Tuesday, June 3, 2008

Hiatus

The purpose of my questions has always been to find an operational stance with which to approach the world, a method of translating thought and feeling into action. Traditionally, I've always had the impression that until I knew how to think about the world, I couldn't know how to feel about the world, much less how to act within the world.

It occurs to me that until I find a decisive approach I'll continue to sit here, thinking, without finding any sort of peace or taking any sort of action.

Finding a philosophy of action that is cohesive with not only the external "facts" but primarily with my internal realities is difficult, to say the least. For one, the internal reality is mutable, so any operational stance begins within and is projected onto the external world.
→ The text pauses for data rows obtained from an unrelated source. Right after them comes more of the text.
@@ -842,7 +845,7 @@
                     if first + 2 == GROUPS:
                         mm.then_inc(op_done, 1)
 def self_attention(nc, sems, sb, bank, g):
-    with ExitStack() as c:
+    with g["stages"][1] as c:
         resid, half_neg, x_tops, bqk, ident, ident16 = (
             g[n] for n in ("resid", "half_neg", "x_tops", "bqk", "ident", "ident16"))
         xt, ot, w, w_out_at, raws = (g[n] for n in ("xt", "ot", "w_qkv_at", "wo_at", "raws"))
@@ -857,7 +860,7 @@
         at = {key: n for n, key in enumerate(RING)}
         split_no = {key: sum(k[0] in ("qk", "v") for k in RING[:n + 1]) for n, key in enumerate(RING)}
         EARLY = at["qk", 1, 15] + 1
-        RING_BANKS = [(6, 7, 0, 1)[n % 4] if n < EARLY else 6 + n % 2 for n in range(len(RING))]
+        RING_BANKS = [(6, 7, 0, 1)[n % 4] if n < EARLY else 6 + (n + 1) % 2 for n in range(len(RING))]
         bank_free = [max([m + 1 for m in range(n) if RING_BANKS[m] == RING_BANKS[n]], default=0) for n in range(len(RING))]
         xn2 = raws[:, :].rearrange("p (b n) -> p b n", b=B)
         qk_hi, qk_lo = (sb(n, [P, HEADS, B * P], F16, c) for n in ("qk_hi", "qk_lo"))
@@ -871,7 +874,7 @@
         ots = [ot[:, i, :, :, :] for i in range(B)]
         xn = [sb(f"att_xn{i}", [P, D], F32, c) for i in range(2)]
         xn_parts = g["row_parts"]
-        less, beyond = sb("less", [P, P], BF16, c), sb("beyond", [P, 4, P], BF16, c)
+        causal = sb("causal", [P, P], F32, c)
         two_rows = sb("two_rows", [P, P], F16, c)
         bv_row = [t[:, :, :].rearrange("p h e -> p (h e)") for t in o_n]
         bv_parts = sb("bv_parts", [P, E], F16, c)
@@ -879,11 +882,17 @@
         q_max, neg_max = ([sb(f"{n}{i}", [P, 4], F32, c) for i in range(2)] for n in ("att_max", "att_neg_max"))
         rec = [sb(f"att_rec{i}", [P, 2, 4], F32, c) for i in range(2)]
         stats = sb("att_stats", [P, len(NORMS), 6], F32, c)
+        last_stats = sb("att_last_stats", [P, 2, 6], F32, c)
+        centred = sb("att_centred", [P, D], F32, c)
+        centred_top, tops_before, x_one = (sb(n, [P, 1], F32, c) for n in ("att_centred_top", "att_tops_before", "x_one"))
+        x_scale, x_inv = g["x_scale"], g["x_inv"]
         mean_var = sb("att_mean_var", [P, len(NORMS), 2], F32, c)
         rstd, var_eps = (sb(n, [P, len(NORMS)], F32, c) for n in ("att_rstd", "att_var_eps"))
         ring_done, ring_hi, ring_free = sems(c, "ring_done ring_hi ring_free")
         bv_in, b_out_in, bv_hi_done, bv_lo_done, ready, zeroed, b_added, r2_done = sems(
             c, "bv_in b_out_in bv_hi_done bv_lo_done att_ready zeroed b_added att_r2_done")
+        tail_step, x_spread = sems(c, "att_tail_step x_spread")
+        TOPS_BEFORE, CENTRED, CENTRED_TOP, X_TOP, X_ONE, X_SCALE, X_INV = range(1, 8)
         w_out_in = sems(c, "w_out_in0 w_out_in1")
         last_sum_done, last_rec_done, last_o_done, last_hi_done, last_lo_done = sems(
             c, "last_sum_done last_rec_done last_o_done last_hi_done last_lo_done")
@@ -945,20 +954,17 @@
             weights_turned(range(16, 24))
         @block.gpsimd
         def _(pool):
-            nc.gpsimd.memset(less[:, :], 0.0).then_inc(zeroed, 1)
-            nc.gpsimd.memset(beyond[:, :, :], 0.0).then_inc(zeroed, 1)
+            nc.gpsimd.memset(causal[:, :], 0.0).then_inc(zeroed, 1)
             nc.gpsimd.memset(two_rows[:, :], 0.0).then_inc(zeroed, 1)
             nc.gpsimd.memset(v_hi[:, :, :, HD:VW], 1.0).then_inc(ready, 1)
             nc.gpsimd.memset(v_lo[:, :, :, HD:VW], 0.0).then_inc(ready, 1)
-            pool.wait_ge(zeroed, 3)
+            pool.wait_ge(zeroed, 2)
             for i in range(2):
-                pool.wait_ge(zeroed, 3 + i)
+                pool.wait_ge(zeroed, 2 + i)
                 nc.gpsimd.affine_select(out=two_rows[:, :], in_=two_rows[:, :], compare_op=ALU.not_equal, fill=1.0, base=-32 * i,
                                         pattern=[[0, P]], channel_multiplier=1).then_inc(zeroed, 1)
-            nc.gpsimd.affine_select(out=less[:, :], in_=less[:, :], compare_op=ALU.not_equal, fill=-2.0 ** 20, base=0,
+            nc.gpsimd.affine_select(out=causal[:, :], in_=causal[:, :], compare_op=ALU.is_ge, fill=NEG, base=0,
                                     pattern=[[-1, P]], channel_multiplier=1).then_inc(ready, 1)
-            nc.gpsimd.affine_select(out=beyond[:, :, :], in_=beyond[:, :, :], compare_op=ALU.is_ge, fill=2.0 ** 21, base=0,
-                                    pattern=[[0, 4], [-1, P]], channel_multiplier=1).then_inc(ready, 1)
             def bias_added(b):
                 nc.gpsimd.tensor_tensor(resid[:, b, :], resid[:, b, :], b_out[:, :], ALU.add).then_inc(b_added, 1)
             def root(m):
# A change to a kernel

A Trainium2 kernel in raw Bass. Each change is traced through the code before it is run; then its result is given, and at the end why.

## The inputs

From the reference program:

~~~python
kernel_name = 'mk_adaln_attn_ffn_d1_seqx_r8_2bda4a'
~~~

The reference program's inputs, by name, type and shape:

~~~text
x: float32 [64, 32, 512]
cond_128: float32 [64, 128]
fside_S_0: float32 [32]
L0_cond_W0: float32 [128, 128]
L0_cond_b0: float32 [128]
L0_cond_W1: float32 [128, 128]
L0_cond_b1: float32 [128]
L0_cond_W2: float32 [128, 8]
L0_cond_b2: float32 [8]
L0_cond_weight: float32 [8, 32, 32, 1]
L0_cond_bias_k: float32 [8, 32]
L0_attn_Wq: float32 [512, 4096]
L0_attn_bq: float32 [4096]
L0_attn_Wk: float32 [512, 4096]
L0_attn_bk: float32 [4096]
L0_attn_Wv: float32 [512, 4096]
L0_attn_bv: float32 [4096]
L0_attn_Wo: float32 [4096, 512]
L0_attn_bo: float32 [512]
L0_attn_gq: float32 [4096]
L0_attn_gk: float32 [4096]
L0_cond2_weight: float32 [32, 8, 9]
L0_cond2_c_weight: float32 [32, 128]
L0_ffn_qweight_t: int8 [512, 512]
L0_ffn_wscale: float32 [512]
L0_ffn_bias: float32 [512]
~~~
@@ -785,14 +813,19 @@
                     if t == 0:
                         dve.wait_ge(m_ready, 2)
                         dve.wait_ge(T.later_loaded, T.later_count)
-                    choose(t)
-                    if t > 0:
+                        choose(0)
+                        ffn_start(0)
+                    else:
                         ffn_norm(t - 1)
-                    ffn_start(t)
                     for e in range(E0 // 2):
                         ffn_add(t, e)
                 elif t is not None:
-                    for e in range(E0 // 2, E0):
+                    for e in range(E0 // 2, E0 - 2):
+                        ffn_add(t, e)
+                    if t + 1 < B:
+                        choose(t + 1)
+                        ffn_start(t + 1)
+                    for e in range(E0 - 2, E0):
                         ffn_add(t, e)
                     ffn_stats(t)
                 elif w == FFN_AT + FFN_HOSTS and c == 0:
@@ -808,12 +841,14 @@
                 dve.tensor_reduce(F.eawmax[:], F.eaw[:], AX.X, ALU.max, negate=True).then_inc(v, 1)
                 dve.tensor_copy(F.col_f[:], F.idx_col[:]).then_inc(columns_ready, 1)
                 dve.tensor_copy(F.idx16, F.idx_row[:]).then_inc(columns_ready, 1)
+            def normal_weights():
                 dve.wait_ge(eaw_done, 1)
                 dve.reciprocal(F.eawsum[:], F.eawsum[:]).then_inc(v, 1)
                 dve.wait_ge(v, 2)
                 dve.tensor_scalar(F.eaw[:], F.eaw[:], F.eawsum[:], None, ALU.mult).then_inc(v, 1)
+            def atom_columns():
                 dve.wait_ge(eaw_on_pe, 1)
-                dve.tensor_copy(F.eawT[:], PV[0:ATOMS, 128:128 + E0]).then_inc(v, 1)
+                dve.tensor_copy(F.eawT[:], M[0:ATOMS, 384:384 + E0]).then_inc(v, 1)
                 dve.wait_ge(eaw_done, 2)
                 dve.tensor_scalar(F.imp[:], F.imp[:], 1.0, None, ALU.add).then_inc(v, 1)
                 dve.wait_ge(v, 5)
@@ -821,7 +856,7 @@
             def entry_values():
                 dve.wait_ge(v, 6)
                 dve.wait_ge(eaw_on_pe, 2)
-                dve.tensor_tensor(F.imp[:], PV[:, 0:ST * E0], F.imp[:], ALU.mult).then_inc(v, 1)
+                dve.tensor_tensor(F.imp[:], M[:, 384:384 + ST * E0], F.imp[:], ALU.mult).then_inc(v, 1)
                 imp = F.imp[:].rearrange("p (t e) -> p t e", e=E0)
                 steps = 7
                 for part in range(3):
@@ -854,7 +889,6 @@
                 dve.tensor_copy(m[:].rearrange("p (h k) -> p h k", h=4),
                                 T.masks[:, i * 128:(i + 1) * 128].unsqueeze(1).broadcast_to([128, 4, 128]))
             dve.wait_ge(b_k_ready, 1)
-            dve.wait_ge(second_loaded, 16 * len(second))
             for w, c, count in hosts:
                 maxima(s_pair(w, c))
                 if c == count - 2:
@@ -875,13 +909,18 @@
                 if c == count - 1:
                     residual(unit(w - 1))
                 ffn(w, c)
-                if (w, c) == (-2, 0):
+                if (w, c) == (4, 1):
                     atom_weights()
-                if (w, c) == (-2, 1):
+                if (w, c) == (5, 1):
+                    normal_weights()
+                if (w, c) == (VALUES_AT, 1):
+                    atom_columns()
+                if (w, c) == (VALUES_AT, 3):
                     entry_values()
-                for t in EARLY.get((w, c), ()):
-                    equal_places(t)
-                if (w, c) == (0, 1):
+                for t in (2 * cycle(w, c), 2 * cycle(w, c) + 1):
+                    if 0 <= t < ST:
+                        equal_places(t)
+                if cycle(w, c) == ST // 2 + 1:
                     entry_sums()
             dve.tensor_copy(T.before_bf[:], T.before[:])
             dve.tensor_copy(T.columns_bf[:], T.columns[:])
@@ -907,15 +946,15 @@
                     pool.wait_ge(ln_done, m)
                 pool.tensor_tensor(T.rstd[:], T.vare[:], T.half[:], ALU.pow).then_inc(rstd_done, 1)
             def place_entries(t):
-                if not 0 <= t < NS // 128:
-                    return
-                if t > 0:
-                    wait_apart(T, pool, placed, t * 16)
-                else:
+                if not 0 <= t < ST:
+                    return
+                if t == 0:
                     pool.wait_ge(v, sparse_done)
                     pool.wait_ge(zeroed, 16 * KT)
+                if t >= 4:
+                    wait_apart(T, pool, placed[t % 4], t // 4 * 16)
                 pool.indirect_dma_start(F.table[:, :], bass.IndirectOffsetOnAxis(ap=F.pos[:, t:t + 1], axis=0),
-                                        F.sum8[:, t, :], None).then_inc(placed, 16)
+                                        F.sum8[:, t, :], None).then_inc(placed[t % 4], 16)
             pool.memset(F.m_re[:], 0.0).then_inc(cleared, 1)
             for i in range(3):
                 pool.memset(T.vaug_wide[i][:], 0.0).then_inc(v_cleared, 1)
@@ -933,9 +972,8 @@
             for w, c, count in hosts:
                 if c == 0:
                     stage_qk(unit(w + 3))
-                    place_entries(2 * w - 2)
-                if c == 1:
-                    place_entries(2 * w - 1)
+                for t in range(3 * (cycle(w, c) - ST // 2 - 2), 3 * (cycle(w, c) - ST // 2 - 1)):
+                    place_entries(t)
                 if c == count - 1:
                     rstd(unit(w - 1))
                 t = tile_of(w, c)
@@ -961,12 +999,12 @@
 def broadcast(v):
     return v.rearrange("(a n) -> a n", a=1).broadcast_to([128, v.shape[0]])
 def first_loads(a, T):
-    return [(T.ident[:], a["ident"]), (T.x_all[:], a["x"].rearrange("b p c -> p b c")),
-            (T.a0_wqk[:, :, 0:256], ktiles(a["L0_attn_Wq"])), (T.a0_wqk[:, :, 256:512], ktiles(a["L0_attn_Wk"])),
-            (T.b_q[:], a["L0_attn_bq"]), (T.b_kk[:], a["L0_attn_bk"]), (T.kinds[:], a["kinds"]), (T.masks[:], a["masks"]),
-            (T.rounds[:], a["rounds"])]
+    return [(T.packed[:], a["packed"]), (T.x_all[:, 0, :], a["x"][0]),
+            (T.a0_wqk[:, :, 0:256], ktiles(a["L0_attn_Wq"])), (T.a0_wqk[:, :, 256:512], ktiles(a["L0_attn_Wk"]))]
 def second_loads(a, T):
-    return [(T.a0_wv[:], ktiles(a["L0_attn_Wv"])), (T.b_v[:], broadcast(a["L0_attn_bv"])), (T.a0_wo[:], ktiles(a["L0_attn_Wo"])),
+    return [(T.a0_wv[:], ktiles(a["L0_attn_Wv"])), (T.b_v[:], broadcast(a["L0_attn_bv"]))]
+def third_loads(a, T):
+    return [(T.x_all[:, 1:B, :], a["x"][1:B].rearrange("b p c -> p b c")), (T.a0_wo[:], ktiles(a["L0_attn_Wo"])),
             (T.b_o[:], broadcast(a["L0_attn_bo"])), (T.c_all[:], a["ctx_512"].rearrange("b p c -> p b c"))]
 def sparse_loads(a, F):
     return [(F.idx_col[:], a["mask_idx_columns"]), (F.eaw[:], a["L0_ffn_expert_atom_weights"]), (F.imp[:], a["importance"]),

The question, then, becomes one of "how can I think about this in an effective way?" I want to know how to approach myself and see who I am really am (or, more importantly, who I can become) so that I can answer the larger (or maybe the smaller) questions.

I can think a great many thoughts, all of them proceeding from what appears to be a truth or a reality, but when I'm confronted by two or more contradicting, seemingly logical conclusions, it's difficult to see where the fault lies: in the origin, the method, or the deductions. I have as yet no way of deciding or rectifying these ideas.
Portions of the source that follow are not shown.